Using the entries below, write out the line with "- PE tail: two", the line with "3. Operand shapes", and every line in between, exactly as each is written.

• [DATA PROVIDED]:
== Segment start ==

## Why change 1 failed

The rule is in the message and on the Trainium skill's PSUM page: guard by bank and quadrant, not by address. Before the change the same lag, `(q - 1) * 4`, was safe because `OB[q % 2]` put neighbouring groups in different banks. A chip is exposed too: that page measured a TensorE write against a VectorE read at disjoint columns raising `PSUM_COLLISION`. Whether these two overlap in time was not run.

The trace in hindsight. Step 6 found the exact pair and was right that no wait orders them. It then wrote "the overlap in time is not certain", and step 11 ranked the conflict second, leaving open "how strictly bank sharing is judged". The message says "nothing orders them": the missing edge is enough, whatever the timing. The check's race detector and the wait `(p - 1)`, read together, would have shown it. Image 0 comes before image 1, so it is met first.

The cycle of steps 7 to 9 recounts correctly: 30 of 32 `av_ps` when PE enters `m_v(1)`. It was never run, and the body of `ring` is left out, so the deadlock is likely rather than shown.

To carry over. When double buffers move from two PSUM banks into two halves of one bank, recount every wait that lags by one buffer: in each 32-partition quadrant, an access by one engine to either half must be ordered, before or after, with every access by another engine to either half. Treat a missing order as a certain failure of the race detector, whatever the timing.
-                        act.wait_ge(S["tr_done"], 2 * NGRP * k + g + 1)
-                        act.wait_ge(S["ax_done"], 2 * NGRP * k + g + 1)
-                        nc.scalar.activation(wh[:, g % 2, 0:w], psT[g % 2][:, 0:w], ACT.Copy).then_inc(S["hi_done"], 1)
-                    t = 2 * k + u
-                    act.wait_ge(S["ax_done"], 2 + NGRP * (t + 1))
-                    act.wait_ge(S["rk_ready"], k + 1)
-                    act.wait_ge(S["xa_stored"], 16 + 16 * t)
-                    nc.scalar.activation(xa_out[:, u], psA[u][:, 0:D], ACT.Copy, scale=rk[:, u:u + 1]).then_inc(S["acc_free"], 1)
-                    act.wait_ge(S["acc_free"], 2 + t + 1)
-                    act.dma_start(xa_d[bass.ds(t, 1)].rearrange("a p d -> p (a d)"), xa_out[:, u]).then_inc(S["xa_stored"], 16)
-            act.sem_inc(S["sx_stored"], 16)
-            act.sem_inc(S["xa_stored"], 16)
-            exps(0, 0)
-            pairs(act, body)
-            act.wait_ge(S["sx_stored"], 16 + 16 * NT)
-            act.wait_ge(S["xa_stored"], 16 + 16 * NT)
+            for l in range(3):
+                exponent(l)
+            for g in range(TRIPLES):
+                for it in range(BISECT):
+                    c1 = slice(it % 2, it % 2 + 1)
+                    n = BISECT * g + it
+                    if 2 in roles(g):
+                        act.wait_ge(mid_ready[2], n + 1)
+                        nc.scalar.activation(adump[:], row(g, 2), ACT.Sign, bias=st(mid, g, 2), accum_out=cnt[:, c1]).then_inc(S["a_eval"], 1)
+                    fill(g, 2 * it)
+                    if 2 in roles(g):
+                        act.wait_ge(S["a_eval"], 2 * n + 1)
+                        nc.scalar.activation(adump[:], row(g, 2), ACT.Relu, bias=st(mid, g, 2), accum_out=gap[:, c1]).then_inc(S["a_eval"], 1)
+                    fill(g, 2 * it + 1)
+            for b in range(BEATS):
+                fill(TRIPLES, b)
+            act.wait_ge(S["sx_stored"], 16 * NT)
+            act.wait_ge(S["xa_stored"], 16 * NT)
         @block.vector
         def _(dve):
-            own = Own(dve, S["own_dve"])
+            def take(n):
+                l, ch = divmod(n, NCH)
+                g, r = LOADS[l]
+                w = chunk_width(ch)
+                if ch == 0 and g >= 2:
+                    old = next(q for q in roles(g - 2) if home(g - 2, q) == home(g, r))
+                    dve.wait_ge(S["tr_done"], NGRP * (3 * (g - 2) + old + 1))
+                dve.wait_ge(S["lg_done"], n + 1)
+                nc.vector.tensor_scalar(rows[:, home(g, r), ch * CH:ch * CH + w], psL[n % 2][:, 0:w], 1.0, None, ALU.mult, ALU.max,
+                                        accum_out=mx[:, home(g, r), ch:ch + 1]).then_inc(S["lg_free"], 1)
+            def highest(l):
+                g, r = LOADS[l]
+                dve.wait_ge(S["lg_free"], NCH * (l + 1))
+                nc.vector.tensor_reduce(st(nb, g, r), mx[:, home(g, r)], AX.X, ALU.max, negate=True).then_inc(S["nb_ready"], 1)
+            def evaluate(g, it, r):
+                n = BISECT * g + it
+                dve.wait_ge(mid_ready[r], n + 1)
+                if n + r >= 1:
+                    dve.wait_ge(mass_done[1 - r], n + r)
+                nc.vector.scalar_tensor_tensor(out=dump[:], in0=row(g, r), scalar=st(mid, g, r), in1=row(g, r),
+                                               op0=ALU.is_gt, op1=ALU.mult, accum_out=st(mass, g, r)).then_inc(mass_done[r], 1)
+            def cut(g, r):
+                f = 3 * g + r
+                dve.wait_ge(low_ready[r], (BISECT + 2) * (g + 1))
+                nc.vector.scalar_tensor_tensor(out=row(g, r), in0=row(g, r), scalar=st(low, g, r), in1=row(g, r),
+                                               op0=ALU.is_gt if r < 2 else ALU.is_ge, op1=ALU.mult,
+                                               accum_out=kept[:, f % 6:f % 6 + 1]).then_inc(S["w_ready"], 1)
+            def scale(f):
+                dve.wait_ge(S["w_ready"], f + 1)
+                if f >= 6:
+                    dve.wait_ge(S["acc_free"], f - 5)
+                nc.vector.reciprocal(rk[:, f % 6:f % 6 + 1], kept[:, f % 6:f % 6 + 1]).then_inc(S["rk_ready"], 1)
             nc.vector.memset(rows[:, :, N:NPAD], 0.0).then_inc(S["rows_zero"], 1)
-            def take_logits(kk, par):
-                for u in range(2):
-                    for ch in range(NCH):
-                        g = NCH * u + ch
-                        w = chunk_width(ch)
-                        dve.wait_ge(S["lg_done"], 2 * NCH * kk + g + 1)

== Segment end ==
== Segment start ==

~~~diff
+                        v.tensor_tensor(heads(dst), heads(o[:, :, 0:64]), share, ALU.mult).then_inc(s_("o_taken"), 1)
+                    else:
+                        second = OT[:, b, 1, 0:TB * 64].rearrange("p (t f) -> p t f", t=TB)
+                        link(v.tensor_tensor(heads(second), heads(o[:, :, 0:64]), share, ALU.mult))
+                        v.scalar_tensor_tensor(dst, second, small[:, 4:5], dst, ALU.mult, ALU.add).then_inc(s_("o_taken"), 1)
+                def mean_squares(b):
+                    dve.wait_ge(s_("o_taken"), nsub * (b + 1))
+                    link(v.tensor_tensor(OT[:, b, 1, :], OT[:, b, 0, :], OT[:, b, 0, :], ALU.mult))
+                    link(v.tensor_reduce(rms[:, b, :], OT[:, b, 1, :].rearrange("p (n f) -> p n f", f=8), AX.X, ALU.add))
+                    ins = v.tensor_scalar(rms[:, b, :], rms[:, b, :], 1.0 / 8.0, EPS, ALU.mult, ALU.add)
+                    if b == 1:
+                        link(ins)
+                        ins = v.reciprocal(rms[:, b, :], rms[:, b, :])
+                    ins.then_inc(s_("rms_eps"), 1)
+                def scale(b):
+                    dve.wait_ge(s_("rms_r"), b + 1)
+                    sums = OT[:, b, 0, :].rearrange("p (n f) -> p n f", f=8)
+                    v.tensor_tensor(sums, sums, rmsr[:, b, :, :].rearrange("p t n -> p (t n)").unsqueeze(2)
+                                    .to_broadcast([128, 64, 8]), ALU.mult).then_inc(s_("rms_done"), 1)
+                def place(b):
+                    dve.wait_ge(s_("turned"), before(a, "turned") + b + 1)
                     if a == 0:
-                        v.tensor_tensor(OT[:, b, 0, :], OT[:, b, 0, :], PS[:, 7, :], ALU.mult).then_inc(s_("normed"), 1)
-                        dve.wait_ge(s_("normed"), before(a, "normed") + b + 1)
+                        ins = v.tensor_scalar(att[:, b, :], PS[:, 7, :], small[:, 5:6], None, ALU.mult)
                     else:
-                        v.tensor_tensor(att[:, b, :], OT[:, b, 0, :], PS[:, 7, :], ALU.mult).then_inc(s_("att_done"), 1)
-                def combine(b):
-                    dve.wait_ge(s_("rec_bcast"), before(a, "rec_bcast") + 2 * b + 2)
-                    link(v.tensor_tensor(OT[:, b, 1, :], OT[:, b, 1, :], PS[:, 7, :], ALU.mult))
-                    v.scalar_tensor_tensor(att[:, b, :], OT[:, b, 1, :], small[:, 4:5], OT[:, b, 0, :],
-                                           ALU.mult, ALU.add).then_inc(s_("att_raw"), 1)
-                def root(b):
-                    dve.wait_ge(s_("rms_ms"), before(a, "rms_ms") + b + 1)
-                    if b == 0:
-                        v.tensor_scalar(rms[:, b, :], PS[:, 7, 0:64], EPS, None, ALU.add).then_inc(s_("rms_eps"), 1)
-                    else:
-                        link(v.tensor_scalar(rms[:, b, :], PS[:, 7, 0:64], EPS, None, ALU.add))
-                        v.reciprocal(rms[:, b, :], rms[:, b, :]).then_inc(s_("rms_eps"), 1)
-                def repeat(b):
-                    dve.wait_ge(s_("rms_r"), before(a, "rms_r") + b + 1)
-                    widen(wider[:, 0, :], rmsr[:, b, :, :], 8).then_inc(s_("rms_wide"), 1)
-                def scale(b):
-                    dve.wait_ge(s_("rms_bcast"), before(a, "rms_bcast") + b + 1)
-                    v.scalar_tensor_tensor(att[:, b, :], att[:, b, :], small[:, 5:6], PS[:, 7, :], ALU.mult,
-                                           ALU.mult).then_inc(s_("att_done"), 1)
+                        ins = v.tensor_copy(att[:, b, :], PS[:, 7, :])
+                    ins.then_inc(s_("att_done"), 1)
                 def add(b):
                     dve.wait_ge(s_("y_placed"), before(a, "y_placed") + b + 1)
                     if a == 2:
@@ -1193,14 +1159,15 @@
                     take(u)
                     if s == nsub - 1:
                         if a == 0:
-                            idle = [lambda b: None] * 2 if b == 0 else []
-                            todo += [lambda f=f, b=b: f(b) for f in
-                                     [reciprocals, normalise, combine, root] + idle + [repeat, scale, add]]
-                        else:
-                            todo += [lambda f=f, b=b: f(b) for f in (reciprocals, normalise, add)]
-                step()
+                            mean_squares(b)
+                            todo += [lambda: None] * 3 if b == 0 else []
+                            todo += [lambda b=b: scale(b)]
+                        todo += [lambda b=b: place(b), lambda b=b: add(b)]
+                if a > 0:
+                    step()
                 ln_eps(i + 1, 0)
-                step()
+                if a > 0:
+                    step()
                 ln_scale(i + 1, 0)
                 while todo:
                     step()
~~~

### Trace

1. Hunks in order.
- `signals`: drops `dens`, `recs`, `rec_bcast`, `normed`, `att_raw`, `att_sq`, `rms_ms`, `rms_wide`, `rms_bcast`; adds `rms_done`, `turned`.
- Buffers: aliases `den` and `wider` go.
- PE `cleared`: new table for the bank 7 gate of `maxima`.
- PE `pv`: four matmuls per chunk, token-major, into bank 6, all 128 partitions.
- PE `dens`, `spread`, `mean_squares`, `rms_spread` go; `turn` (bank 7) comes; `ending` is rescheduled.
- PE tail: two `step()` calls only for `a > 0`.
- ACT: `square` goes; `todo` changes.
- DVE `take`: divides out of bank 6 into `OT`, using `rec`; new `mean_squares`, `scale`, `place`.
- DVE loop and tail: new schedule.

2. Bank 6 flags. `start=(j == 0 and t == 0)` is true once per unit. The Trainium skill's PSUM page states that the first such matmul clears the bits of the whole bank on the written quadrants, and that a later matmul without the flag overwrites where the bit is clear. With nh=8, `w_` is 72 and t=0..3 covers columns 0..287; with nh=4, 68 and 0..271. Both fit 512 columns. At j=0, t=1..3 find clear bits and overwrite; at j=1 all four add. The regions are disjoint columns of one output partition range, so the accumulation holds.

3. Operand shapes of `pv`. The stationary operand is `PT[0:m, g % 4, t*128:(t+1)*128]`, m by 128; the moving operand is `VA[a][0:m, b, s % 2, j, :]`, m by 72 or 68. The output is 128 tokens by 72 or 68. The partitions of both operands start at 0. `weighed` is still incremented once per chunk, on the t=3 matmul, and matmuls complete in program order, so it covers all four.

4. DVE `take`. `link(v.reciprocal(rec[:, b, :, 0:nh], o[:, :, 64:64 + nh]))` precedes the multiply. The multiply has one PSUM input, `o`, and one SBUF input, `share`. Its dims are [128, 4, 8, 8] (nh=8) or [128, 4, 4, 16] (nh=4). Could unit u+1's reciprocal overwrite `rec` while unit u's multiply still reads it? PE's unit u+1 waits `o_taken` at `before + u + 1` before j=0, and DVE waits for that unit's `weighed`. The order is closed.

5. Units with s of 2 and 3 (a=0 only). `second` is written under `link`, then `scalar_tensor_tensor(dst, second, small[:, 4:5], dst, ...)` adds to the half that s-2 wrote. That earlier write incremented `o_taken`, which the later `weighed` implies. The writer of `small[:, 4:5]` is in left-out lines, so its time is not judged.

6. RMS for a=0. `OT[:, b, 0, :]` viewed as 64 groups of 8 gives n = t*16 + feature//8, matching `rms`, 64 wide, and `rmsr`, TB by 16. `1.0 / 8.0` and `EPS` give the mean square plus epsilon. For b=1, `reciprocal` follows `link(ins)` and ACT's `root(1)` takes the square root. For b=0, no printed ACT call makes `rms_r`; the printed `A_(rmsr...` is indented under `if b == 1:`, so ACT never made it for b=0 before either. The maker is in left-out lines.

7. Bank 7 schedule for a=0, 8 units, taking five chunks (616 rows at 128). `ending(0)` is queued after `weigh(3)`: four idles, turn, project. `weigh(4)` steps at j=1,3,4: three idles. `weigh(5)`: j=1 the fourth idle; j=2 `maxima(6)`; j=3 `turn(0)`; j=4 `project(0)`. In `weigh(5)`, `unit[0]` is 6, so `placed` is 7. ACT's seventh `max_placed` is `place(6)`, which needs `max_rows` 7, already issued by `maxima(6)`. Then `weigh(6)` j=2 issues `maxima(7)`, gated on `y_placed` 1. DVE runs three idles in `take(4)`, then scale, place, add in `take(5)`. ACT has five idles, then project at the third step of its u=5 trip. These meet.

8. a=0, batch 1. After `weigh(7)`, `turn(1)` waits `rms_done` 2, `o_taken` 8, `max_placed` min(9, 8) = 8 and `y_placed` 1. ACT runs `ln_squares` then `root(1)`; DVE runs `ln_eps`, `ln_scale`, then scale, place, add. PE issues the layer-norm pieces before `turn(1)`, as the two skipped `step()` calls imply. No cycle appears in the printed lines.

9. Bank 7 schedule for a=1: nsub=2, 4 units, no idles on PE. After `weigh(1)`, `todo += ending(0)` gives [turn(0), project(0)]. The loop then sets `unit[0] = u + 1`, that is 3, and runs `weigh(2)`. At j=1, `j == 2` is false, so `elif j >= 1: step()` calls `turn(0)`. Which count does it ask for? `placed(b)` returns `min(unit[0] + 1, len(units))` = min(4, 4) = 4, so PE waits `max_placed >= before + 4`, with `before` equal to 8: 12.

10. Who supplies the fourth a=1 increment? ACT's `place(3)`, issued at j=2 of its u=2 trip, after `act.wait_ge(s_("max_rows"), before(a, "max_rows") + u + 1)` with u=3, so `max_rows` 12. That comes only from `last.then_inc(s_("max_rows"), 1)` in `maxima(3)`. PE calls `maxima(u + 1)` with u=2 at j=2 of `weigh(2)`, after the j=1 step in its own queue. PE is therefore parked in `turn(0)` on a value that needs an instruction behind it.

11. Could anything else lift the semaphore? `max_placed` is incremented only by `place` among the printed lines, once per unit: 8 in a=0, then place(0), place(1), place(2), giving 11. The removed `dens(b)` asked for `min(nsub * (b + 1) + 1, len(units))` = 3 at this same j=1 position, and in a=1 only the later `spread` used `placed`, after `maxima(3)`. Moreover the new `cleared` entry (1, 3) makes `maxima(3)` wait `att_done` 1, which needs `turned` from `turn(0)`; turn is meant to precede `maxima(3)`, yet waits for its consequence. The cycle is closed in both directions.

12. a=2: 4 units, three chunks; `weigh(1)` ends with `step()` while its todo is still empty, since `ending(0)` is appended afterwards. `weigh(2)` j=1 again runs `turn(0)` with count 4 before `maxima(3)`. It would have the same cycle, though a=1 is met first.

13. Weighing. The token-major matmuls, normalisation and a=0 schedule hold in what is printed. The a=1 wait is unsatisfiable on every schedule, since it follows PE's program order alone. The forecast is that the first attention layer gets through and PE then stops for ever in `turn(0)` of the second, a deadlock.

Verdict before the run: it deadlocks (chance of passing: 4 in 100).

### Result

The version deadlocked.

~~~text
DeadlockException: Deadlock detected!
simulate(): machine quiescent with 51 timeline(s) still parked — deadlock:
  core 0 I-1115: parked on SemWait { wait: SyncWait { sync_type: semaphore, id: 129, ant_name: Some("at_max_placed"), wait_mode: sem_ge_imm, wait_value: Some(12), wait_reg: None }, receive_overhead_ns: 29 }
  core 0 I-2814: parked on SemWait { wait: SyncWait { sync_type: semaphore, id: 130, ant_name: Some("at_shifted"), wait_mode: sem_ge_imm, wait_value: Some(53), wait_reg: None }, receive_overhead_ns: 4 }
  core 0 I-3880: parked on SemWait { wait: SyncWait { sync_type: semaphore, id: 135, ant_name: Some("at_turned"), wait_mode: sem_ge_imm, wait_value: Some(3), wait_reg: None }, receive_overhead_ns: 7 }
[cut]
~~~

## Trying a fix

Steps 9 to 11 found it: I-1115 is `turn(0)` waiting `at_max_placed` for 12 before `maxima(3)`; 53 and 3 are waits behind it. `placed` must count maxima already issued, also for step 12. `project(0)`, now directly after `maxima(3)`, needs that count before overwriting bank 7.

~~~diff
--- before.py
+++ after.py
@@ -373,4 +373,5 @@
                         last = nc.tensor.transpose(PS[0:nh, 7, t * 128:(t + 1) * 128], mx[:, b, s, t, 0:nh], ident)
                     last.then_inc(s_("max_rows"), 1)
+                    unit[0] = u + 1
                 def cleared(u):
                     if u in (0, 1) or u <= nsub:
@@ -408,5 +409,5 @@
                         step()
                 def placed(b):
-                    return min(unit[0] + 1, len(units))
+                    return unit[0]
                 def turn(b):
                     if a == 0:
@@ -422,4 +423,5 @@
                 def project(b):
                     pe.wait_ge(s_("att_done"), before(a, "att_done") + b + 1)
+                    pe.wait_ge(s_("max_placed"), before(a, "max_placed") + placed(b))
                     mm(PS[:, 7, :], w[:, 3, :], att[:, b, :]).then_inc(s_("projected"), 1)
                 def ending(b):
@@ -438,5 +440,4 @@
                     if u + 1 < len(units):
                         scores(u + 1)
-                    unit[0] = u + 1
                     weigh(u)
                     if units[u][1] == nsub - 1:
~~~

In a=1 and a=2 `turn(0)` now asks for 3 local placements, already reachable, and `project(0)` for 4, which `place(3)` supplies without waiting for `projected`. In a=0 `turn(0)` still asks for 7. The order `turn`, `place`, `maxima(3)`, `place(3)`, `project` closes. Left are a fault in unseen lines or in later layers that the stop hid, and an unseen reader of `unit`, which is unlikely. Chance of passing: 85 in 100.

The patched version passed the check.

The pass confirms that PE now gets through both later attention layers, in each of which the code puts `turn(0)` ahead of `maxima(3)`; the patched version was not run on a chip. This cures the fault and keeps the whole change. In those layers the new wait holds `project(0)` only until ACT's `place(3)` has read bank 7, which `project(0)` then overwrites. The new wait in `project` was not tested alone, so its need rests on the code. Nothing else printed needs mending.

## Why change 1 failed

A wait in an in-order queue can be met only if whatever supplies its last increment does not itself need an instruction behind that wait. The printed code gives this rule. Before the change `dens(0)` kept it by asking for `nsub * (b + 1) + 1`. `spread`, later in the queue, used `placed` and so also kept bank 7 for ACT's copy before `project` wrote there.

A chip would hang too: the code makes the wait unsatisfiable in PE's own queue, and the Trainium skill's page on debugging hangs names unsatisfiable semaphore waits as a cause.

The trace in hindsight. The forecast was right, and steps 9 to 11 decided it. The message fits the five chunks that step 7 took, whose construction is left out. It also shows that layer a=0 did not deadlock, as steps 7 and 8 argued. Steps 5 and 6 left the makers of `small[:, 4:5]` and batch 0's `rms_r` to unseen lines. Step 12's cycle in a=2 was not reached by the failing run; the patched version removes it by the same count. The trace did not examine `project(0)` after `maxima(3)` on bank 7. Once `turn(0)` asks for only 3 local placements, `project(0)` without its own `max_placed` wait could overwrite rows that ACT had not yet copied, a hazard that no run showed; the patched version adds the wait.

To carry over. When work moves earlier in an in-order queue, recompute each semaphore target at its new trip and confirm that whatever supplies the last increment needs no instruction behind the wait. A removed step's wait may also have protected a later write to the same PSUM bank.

== Segment end ==

• [EXPECTED OUTPUT]:
- PE tail: two `step()` calls only for `a > 0`.
- ACT: `square` goes; `todo` changes.
- DVE `take`: divides out of bank 6 into `OT`, using `rec`; new `mean_squares`, `scale`, `place`.
- DVE loop and tail: new schedule.

2. Bank 6 flags. `start=(j == 0 and t == 0)` is true once per unit. The Trainium skill's PSUM page states that the first such matmul clears the bits of the whole bank on the written quadrants, and that a later matmul without the flag overwrites where the bit is clear. With nh=8, `w_` is 72 and t=0..3 covers columns 0..287; with nh=4, 68 and 0..271. Both fit 512 columns. At j=0, t=1..3 find clear bits and overwrite; at j=1 all four add. The regions are disjoint columns of one output partition range, so the accumulation holds.

3. Operand shapes of `pv`. The stationary operand is `PT[0:m, g % 4, t*128:(t+1)*128]`, m by 128; the moving operand is `VA[a][0:m, b, s % 2, j, :]`, m by 72 or 68. The output is 128 tokens by 72 or 68. The partitions of both operands start at 0. `weighed` is still incremented once per chunk, on the t=3 matmul, and matmuls complete in program order, so it covers all four.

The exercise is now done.